Emma Elkins represented everything he’d always hated about a certain sort of girl. Brought up rich, or nearly so, and goddamn beautiful — if he were feeling generous, which he was not — she’d already chosen at age seventeen to live in the world of mongrels.
How pathetic is that?
And from what Vinko had gleaned from intercepting her texts, she was smart, too, but not in the most important ways when you lived — and died—based on your online privacy. Emma was too lazy to even bother using her tight-ass OpSec — operational security — most of the time. He guessed her mother had put it on her phone because it sure wasn’t standard-issue. But guess what, Emma? It’s just like a condom: you don’t use them, you don’t have any protection. And that means you get seriously fucked. He figured she was realizing that right about now.
Vinko had intercepted the photo of her with their new dog as soon as she’d sent it to her boyfriend.
A photo’s low-hanging fruit in the cyber orchard, especially the way you sent it.
Just like her texts, which he’d been hacking for weeks. The two of them were definitely sexually active — something that nauseated him every time he imagined the white girl slapping skin with the dark one. Recently he’d read an elliptical text from the boy apologizing, once more, for the “mishap” when they’d been “doing it.”
Mishap?
Not when push came to shove with a Muslim man. Just try getting an abortion, Emma, if you’re pregnant. Vinko couldn’t wait to intercept those messages, if she lived long enough to send them.
The very thought of her trying to explain to a Muslim why she had to terminate a pregnancy had Vinko shaking his head as he stepped outside. He shaded his eyes with his hand and spotted the goats in the shadow of a giant beech tree.
Time to milk them, but he relished another moment imagining Emma Elkins pregnant — and the messages he could send out with that news.
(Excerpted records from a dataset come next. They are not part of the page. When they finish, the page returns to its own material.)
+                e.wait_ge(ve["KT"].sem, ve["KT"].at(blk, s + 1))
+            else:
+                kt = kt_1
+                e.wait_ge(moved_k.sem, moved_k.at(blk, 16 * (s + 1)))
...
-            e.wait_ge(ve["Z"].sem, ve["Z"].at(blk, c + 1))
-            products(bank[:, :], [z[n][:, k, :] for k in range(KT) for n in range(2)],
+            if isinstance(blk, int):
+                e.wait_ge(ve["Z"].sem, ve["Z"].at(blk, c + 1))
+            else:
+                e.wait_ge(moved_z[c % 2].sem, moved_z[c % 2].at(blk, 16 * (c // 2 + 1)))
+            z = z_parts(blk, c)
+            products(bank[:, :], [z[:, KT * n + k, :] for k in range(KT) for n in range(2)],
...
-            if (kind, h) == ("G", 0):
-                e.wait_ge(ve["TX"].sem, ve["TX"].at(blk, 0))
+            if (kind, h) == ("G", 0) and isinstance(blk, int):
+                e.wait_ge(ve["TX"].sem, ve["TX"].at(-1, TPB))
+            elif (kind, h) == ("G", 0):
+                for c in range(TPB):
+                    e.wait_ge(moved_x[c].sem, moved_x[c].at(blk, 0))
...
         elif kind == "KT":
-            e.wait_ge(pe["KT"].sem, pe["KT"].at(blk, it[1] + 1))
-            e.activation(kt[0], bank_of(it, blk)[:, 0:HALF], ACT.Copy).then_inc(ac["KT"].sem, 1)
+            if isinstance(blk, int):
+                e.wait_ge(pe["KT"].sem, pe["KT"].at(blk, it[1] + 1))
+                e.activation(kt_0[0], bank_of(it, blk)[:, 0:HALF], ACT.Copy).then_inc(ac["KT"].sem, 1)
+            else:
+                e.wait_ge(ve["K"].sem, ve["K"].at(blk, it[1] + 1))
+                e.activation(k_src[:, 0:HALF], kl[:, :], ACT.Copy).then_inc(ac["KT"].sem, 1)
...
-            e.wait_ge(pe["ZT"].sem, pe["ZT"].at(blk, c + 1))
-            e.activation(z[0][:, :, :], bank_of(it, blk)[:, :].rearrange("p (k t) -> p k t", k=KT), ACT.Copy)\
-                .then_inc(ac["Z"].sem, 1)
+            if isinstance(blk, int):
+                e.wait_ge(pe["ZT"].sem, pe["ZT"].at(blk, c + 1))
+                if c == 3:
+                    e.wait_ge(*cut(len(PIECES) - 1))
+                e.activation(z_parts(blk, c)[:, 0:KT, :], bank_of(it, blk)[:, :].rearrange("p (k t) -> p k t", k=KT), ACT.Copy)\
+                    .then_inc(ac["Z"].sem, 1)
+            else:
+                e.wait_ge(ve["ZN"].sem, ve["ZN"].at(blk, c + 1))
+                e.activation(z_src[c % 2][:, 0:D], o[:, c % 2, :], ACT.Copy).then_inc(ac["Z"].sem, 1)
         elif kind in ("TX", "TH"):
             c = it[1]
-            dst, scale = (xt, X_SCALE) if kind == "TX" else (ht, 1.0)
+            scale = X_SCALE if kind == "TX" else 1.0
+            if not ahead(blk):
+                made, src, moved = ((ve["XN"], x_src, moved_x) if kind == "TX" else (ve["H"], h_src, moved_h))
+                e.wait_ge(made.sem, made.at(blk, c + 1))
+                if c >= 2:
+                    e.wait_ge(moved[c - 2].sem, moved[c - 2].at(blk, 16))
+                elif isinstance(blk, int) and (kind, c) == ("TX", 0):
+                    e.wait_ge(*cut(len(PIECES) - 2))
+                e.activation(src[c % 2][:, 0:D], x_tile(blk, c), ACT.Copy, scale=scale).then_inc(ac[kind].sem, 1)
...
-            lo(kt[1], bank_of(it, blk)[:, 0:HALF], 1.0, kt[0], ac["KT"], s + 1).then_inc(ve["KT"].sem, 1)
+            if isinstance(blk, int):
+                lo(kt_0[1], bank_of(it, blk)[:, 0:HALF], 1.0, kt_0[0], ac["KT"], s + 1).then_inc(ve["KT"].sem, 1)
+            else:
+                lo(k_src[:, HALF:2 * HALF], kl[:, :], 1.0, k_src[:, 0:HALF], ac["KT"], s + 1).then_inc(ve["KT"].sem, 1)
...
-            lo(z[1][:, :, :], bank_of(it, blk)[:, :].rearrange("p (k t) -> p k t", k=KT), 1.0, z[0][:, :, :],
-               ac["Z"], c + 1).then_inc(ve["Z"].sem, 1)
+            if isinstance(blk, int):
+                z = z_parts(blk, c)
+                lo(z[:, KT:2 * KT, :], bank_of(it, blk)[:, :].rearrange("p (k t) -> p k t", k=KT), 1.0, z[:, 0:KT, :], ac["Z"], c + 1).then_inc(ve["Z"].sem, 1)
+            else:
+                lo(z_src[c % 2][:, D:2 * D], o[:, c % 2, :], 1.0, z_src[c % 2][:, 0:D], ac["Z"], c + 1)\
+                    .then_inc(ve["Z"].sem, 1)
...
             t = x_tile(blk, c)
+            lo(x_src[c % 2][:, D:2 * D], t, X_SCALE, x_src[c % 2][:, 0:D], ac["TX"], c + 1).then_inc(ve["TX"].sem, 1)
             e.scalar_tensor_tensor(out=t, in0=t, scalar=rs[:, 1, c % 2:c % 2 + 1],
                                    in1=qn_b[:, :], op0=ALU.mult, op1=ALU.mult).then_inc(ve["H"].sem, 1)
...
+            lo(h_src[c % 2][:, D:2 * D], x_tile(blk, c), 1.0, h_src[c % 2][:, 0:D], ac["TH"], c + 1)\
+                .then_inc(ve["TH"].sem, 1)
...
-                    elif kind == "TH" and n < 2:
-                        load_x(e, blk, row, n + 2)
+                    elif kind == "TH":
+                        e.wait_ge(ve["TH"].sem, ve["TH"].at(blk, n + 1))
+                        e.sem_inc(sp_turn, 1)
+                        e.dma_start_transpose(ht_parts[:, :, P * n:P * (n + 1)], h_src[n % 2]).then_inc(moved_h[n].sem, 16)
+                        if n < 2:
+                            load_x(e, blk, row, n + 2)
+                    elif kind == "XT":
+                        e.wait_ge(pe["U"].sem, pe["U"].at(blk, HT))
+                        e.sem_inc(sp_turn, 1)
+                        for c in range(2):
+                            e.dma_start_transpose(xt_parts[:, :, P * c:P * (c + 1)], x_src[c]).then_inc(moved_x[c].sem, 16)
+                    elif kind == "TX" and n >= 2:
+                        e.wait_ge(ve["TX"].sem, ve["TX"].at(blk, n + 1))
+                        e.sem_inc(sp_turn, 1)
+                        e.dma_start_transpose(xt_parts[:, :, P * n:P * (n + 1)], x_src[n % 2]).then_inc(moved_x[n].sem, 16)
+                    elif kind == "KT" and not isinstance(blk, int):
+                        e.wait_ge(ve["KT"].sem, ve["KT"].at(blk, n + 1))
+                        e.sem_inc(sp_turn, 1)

The responses would be volcanic, and that was important because he wanted to move his followers to take real action, not simply brag and snort in chat rooms about their guns and who should be killed. They needed a breakthrough moment to understand their power. The assassination of the Elkins family would do it. Even murdering only Emma could accomplish that much. Nothing destroyed a family faster than the death of a child.
So he luxuriated in thinking about the aftermath, the militant mobilization that would follow, including the exterminations necessary for the building of a self-sufficient nation. He’d already seen to his own needs. Others should, too. Vinko had solar panels on his roofs, and a well drawing the purest water from a depth of four hundred feet.
He also raised his own food — chickens, turkeys, fruits, and vegetables — on three carefully tended acres. You didn’t need a thousand acres, or even a hundred. Three acres could raise it all. Add a deer or elk or bear to the larder and you were set.
“Herd ’em inside,” he commanded Biko, who’d risen from all fours as soon as he’d seen his master. Now the border collie nipped at the goats, driving them toward the barn.